Vacation mate Luke Willson had never snowboarded, but Helfet snowboards and surfs regularly, and has at least 40 skydives under his belt (though he says he’s cut out most of the skydives in the last three years). Helfet wanted a crazy vacation, but also knew that Willson would need to take things a little more slowly. “I’m ashamed to say this, but I got lessons, like a little kid,” Willson said. That included learning how to adjust release settings on the snowboard so that the board would come off whenever his knee began to twist, in theory preventing a catastrophic injury. The best-vacationing Seahawks agree that the more physically risky trips and activities need to take place earlier in the offseason to provide ample recovery time should injury strike.
“Sometimes you don’t know what you are getting into,” Hauschka said. “That’s something where, in the offseason, I figured the worst thing is I’d roll my ankle and I’d have plenty of time to recover.”
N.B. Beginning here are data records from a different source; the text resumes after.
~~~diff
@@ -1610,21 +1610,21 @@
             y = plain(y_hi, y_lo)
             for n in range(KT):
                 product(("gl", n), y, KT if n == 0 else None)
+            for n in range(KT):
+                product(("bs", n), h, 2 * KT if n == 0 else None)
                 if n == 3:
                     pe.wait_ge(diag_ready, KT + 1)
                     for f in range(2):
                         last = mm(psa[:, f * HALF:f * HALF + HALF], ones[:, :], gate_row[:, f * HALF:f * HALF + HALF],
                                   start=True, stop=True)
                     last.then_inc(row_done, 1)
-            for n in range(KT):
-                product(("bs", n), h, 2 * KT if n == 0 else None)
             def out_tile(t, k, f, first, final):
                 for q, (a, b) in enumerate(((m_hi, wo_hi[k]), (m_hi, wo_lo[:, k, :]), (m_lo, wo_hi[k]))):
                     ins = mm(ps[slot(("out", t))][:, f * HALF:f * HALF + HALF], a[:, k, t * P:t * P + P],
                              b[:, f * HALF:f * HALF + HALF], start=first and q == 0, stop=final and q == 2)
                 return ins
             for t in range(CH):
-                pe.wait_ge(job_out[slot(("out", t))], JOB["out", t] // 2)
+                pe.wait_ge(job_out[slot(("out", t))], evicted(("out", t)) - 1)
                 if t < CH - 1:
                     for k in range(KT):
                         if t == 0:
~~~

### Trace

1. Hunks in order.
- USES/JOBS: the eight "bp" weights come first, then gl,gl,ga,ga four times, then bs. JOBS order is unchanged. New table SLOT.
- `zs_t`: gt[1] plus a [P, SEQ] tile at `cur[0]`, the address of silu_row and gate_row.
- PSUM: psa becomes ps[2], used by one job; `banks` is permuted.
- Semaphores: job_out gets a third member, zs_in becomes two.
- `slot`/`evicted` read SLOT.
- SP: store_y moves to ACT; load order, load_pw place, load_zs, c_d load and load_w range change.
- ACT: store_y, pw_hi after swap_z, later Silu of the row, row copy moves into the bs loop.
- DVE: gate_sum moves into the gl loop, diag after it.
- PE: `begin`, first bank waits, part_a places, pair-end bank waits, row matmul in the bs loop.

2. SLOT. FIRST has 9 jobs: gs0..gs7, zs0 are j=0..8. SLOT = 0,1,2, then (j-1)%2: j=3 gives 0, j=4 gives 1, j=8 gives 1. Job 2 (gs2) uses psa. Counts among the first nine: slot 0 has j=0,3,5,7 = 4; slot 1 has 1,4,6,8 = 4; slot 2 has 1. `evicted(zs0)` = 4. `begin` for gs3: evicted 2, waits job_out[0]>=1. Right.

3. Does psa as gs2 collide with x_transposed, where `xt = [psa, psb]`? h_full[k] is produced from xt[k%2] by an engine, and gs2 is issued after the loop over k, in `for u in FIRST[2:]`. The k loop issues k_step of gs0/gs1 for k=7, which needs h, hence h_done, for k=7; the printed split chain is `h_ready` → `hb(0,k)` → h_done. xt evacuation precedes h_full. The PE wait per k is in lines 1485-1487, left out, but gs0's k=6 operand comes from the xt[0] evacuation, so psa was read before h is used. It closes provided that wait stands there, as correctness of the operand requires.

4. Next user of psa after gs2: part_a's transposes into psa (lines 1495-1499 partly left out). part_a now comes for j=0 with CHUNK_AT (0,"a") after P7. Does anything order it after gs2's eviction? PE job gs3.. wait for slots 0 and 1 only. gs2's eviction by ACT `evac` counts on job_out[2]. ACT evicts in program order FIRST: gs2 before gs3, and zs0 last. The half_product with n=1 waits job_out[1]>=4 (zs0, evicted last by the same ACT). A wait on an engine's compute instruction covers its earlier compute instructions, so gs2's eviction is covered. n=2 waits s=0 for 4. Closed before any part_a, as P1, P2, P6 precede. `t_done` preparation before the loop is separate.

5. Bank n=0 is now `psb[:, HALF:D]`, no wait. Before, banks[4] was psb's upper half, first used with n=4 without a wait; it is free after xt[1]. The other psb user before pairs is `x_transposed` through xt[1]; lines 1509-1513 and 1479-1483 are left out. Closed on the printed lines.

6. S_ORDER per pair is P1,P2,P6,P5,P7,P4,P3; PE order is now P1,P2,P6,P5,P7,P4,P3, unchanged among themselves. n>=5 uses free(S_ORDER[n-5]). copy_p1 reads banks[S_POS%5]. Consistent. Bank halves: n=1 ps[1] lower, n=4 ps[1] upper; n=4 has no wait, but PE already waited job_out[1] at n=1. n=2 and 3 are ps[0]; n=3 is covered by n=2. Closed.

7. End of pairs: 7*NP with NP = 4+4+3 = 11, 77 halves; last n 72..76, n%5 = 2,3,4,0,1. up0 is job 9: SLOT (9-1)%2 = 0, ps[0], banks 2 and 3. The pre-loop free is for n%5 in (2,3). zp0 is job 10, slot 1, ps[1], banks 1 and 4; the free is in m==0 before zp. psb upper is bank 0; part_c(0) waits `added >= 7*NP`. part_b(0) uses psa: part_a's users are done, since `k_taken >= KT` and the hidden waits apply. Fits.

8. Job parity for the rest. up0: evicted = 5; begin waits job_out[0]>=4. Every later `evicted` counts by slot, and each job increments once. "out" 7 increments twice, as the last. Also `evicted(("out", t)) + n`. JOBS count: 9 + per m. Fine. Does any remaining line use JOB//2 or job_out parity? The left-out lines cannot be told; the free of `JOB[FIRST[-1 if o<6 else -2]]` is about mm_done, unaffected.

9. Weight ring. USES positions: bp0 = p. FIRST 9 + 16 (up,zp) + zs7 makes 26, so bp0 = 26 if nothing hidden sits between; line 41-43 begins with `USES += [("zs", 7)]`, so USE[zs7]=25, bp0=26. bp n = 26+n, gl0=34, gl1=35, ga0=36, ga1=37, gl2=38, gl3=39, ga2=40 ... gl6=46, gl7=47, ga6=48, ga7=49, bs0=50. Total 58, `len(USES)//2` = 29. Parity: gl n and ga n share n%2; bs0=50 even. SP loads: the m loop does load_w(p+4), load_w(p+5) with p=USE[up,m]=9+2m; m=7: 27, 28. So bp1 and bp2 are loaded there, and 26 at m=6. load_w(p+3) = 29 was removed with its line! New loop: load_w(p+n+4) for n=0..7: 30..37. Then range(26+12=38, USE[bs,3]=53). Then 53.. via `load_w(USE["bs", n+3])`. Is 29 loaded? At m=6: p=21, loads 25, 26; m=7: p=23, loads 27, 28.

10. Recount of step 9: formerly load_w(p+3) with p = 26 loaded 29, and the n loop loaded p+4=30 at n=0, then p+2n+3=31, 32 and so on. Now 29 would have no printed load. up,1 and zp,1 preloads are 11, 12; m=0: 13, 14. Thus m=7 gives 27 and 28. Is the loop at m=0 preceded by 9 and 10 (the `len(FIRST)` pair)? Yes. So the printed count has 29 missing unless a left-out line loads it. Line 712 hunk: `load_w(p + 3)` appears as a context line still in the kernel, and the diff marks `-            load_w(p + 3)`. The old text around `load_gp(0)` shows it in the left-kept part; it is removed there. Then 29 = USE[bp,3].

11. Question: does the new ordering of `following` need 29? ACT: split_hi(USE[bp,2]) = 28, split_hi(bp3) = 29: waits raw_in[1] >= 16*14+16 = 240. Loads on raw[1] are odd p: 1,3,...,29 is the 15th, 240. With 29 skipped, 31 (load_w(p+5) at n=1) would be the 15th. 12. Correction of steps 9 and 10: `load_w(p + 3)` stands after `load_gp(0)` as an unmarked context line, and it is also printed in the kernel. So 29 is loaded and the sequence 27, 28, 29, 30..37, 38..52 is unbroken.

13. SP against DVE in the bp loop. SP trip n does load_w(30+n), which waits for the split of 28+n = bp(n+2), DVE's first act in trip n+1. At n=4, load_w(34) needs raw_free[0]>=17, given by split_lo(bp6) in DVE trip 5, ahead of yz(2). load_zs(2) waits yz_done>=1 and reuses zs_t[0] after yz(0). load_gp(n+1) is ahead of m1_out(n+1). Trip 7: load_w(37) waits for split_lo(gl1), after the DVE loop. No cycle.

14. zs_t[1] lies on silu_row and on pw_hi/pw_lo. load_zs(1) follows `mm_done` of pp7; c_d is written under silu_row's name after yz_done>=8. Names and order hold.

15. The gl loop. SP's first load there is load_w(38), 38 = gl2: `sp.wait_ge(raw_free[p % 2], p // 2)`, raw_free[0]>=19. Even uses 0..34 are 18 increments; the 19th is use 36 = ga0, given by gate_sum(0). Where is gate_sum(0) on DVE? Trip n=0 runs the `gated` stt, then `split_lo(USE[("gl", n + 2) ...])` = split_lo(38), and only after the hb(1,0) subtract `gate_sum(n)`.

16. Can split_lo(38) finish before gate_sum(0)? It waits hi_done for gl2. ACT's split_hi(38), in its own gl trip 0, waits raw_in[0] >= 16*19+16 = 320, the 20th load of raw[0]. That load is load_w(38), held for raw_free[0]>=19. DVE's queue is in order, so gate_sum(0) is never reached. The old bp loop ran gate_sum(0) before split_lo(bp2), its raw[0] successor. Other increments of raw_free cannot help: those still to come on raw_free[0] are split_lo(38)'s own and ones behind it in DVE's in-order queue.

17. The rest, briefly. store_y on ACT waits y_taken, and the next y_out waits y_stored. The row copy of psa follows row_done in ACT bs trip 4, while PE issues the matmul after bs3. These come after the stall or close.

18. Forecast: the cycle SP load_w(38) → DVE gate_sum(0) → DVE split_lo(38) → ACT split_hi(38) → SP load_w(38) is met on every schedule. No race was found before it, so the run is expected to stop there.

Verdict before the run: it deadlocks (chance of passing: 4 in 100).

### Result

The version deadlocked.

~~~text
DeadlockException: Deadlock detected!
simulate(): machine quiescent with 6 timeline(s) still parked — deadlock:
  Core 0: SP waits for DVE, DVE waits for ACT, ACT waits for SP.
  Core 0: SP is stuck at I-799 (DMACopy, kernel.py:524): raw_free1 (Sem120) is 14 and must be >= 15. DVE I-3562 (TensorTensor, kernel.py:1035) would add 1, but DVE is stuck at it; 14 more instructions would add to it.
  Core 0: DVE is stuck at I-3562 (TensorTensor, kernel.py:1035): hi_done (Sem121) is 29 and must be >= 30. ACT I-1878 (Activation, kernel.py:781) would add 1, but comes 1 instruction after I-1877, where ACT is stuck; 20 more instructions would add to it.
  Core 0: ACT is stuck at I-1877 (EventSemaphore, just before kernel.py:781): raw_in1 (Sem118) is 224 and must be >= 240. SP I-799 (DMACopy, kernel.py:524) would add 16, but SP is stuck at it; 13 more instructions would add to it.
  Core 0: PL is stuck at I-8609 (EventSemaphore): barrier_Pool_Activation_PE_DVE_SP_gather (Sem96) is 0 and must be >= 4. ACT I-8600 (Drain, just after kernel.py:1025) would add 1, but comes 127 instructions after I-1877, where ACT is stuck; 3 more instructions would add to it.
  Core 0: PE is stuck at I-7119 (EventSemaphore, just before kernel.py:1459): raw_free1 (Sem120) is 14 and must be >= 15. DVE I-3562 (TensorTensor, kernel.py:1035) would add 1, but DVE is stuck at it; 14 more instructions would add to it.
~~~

Social media is a vital part of the Seahawks vacation apparatus, ankles and all, with players searching each other’s Instagrams for recreation ideas. When Willson saw a photo of linebacker Kevin Pierre-Louis paddleboarding throughout the Pacific Northwest, he immediately reached out to find out how to get a board of his own, which he now uses frequently and has equipped with a waterproof boombox “to listen to some tunes.”
This spring a group of Seahawks linebackers met up in Montana, near where linebacker Brock Coyle grew up. Coyle’s childhood friend taught most of the players how to snowmobile; Coyle and others went skiing all over Big Sky, with Coyle himself teaching linebackers Mike Morgan and K.J. Wright to ski. Sort of. “We took a tram all the way to the top of the mountain,” Wright said. “And he expected us to ski down. That wasn’t happening. We had to be taken down by sleds.” The linebackers were then led through the woods by horse-drawn carriage to a candle-lit dinner.
Coyle said the players’ propensity to vacation together is a byproduct of another Carroll philosophy: A successful team needs to be as close as possible. Helfet noted that the outings are not only a team-building strategy, but also a rehabilitation strategy, because the vacations are so good, relaxing, and fulfilling that the players arrive back at camp well-rested. “[Carroll] wants us to be mentally happy and is pretty positive about whatever we want to do,” Helfet said.
Closer to the season, the Pacific Northwest provides players with ample opportunities to escape for a brisk hike or mountain excursion for just hours at a time. Quick getaways to The Enchantments or Juanita Beach help players’ minds relax quickly.
“Injuries may be in the back of your mind, but like coach says, we’re free,” Willson said. “The Pacific Northwest has a lot of cool stuff, and coach trusts us to do it. You’ve got to know your own limitations and you’ve got to say ‘I’m going paddleboarding or hiking, and I’m not going 14 miles crazy uphill, I’m going 7 miles slightly uphill.’”
During the team’s June minicamp, players organized their first activity of the six-week break. A large group settled on attending the USA-Ecuador soccer game in Seattle last week. Graham and Helfet brought American flag onesies.